“Solid” tumors that have not metastasized significantly respond well to local treatment. Such tumors can either be removed surgically or destroyed using radiation, and local procedures may also be combined with chemotherapy. This approach is particularly effective for eliminating microscopic metastases in addition to the solid tumor.
Radiotherapy involves treatment with ionizing radiation. This includes any form of electromagnetic radiation and treatment with decaying radioactive substances. Accelerated particles with sufficient energy to shift the electrical charge in the atoms of the cell (which “ionizes” the cell) are also used. All radiotherapy-based cancer treatments fall into this category.
There are two types of radiotherapy: brachytherapy (short-range therapy) and teletherapy (treatment through the skin).
- Brachytherapy involves the use of radioactive materials (isotopes) which generate radiation with an effective range ranging from a few millimeters to a few centimeters. These isotopes are generally implanted in the body or in the diseased organ, where they irradiate the tumor at close range for a specified period of time. Some radiotherapists use radioactive needles to treat prostate cancer. The treatment’s success hinges on the accuracy with which the needles are placed in the prostate (a relatively mobile body part ). A more elegant example is the use of radioactive iodine to irradiate thyroid tumors. Brachytherapy is restricted to specific sites and conditions, so it accounts for less than ten percent of all radiotherapy treatment.
- Teletherapy usually employs x-rays, although proton radiation also falls in this category. The basic principle of teletherapy involves targeting the tumor with radiation aimed through the skin and healthy tissue.
All ionizing radiation has one important characteristic in common: it is not tumor-specific. The radiation also attacks healthy tissue–some areas and types more than others–but basically equally throughout. The variability in radiation’s effects is due in part to the greater sensitivity of the rapidly dividing cancer cells. The “reparability” of cells also varies for different tissues.

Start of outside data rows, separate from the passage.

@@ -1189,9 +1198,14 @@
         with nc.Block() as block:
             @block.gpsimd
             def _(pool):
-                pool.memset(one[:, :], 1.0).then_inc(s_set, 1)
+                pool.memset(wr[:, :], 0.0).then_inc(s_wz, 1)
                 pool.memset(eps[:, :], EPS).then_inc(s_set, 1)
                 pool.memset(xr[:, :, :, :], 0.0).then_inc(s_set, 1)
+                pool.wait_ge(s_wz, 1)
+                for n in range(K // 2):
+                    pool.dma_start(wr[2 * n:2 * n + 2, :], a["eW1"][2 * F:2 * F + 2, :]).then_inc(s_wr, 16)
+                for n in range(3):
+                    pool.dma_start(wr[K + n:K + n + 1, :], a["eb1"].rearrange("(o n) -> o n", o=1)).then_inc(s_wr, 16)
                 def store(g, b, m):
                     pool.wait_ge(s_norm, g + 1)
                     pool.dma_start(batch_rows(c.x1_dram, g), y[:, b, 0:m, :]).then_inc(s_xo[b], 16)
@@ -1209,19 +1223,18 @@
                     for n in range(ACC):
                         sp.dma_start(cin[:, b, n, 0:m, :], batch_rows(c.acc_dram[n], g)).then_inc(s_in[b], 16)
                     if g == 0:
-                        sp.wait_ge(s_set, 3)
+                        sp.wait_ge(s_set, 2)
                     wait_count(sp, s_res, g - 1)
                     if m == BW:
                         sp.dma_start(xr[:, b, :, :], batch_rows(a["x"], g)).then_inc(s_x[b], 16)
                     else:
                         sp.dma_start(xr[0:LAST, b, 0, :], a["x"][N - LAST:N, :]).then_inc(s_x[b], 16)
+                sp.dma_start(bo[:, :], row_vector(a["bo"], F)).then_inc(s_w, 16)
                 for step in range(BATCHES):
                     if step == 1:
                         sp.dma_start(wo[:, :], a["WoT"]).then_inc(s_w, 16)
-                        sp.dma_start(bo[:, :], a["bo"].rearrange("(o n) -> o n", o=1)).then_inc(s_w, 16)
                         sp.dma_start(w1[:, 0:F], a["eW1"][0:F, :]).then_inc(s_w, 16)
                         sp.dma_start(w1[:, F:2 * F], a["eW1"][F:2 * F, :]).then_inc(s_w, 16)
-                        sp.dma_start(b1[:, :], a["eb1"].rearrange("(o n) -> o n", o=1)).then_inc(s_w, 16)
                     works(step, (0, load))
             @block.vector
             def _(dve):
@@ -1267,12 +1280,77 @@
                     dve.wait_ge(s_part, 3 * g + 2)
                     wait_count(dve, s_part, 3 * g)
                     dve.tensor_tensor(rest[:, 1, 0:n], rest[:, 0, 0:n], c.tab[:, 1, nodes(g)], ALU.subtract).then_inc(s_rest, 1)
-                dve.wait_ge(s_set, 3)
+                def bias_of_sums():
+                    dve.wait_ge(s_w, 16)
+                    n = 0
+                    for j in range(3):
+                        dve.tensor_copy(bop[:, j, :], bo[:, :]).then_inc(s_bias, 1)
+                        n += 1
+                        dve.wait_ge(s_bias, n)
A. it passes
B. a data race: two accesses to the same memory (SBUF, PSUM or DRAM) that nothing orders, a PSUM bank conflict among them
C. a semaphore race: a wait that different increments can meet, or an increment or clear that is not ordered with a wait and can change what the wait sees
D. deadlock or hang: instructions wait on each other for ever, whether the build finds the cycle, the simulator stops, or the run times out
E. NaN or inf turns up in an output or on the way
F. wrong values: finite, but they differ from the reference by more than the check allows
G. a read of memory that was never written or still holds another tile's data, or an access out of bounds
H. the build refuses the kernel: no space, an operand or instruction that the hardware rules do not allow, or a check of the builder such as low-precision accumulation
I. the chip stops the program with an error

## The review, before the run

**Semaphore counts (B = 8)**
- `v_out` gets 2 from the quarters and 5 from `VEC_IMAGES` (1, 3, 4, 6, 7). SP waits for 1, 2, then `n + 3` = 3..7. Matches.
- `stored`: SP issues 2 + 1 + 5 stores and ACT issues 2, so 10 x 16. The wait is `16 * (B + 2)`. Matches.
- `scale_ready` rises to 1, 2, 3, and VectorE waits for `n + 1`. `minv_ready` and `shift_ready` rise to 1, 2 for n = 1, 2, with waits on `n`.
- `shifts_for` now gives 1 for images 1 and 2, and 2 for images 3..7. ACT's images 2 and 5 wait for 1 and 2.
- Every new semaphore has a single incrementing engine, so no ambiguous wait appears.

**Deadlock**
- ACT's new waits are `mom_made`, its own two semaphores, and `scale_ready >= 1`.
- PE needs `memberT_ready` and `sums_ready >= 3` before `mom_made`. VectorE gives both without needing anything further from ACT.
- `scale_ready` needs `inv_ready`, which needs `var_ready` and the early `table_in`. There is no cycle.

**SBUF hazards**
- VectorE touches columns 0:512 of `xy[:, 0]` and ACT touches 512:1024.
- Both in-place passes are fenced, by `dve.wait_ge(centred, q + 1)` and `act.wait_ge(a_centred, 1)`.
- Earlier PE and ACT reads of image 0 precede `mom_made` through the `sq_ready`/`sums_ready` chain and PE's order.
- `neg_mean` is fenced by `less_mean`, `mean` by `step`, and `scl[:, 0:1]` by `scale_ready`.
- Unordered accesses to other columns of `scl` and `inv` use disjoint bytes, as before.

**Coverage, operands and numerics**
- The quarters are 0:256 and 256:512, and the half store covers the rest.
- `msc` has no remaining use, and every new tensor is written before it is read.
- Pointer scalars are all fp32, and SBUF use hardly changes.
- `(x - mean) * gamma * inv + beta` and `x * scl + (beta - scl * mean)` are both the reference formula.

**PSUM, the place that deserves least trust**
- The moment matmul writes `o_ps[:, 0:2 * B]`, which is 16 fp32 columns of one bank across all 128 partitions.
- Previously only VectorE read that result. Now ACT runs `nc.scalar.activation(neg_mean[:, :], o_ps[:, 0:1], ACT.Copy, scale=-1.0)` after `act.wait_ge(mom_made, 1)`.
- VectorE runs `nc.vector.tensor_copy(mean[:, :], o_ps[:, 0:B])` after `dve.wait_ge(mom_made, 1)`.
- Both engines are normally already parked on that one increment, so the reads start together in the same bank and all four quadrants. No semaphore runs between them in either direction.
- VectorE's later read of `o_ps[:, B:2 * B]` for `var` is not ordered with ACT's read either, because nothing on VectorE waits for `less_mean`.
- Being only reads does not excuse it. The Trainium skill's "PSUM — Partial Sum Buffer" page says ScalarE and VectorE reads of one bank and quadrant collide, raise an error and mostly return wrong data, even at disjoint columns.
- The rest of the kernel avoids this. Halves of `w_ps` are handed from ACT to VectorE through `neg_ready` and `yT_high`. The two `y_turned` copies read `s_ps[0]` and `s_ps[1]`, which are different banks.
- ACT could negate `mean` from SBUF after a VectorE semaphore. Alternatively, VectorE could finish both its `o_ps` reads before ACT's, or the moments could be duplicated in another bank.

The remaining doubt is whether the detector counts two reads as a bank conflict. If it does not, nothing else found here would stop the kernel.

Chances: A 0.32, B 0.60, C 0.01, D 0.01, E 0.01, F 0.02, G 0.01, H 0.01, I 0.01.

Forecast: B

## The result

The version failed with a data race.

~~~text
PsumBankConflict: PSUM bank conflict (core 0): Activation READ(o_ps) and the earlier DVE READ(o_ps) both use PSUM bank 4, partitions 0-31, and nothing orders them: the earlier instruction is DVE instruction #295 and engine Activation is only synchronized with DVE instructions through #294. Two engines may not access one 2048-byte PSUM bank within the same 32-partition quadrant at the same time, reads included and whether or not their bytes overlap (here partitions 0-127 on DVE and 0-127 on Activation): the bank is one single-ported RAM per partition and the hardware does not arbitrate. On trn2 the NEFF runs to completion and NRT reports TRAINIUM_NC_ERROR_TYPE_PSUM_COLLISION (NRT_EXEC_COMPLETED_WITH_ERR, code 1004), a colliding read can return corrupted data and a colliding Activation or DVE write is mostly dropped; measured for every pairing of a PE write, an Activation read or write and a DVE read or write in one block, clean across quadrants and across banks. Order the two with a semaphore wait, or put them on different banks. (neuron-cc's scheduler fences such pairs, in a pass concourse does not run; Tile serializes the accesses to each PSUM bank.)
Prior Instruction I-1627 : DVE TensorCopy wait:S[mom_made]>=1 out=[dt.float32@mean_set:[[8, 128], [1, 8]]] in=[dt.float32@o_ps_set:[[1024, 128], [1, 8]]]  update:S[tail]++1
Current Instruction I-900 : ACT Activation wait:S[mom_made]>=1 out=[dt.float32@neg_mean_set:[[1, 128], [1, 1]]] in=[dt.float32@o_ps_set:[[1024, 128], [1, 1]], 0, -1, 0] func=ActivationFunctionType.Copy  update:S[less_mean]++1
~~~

The non-specific action of radiotherapy, however, is a major advantage. It doesn’t give the cancer cells an opportunity to mutate and develop resistance. The genetic material of the cell is irreversibly destroyed in all the cells which are irradiated; thus, this treatment can only be used locally and selectively. Efficacy increases with more accurate targeting, as does the patient’s ability to tolerate the treatment well. Patients benefit from precise targeting of the tumor, because fewer healthy cells are destroyed. The more accurate the targeting, the better it is for the patient.